GDF7 protein sequences are aligned from wildtype cat (Felis catus), GDF7 mutant cat, cow (Bos Taurus: NP_001193030.1 [ARS-UCD1.2]), horse (Equus caballus: XP_023475218.1 [EquCab3.0]), mouse (Mus musculus: NP_001299805.1 [GRCm38.p4]), and rat (Rattus norvegicus: XP_006239940.1 [Rnor_6.0]). Identical amino acids to those of Felis catus sequence are represented as a dot (.). Deleted amino acids are represented as a dash (–). A 7 bp deletion causes a frameshift and changes the amino acid sequence from 74th position (highlighted in yellow), starting with an arginine to a proline change, which results in the truncated protein with a stop codon 17 amino acids downstream.
Sanger sequence of a wildtype and homozygous affected cat for the 7 bp GDF7 variant (boxed region). (B) Fluorescence-based fragment analysis using an ABI 3730XL for the GDF7 variant. Left – homozygous wildtype with 294 bp fragment, middle – heterozygous with 287 and 294 bp fragments, and right – affected with 287 bp fragment. LIZ standard (Applied Biosystems, Foster City, CA, USA).
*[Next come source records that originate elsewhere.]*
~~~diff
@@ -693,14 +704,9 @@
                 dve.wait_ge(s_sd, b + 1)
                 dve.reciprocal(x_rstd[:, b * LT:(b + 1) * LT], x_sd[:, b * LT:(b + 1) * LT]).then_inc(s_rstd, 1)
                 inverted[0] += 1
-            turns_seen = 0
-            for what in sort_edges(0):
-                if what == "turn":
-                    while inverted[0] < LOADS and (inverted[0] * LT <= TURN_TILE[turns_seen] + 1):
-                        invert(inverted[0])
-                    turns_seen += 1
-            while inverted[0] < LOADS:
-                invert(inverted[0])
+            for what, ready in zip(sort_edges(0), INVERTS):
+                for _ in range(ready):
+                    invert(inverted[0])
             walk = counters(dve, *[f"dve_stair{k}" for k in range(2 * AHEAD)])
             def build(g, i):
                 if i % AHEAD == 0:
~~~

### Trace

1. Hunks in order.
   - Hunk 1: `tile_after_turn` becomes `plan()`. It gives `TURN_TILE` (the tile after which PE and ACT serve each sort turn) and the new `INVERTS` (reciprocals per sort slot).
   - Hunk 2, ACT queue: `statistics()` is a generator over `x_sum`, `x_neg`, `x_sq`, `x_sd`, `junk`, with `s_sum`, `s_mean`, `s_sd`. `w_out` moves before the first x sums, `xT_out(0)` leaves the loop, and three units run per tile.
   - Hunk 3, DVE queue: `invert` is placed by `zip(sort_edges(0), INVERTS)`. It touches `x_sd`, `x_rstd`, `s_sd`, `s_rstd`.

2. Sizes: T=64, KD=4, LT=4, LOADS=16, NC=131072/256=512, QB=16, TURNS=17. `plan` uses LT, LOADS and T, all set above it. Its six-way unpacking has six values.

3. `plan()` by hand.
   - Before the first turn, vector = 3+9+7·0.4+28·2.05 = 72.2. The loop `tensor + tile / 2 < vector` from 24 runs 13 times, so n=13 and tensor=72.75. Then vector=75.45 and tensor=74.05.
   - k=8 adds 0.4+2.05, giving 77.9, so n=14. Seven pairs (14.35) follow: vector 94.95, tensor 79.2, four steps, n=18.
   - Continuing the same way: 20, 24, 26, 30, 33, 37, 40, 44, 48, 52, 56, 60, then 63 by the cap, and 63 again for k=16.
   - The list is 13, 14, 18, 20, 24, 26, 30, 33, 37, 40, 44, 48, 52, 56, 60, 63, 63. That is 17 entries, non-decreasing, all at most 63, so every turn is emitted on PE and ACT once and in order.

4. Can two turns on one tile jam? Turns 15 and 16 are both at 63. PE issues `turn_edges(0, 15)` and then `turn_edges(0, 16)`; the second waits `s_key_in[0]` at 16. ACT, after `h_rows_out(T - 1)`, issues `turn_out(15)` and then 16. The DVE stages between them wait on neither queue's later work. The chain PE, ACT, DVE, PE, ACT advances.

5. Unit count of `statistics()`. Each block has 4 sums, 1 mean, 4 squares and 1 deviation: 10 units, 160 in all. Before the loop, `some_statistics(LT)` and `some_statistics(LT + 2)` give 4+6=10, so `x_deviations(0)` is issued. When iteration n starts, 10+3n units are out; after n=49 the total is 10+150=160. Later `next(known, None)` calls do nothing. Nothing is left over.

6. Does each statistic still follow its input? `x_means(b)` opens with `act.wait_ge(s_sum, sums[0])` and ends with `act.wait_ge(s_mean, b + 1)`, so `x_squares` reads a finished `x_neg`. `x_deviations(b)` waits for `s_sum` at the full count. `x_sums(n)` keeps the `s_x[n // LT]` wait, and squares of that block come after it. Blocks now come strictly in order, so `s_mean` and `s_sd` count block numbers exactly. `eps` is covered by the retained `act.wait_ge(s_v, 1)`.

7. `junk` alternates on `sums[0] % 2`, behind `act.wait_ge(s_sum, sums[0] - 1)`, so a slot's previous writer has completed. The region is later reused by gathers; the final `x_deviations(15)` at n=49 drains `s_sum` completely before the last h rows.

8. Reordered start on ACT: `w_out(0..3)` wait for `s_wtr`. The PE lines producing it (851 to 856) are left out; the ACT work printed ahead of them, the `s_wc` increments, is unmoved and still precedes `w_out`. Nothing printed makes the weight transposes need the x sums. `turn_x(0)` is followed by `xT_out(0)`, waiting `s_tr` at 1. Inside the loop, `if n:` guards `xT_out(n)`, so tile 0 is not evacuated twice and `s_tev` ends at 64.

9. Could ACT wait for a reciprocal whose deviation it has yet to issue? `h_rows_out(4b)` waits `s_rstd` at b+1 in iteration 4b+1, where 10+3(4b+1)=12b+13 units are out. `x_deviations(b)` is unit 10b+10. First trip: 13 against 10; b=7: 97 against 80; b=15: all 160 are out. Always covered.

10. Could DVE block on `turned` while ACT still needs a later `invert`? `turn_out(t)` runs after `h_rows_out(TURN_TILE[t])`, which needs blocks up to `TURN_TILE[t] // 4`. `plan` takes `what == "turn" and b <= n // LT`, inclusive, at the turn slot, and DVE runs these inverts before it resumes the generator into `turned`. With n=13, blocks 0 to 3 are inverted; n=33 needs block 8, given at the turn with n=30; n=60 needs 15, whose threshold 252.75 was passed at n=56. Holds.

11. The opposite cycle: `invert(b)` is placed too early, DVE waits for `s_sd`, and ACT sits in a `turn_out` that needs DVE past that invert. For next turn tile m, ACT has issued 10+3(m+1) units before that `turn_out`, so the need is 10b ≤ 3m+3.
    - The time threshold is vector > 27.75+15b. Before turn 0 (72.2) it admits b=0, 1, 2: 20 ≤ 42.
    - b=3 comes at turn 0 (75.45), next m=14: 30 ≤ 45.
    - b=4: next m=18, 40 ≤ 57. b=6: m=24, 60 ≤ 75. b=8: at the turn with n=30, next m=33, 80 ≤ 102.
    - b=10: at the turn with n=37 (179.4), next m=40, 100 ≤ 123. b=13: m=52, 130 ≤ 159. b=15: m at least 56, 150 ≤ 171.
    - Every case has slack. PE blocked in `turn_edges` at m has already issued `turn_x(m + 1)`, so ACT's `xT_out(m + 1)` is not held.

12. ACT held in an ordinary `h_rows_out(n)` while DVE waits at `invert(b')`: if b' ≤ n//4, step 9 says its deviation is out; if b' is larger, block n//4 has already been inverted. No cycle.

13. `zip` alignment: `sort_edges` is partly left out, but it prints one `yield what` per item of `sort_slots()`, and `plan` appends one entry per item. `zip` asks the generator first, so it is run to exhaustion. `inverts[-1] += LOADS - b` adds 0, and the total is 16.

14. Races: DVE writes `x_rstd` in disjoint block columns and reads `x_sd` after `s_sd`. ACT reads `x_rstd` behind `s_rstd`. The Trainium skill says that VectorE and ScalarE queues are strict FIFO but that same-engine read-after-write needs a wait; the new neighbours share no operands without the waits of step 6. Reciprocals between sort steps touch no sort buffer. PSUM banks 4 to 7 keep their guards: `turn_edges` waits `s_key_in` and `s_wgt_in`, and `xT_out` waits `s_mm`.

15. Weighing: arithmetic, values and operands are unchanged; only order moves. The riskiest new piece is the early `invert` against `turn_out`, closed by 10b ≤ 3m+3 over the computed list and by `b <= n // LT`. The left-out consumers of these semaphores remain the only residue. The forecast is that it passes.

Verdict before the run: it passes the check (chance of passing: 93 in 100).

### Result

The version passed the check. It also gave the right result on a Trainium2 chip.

Grey horizontal bars represent individual reads, while grey vertical bars at the top of each sub figure represent depth of coverage. Notice in affected individuals, coverage is close to zero in the deleted region, while in the carrier sequencing coverage is approximately 50%. Also, in affected individuals, reads with high numbers of mismatches are indicative of misidentification of an indel and tend to occur near the ends of reads.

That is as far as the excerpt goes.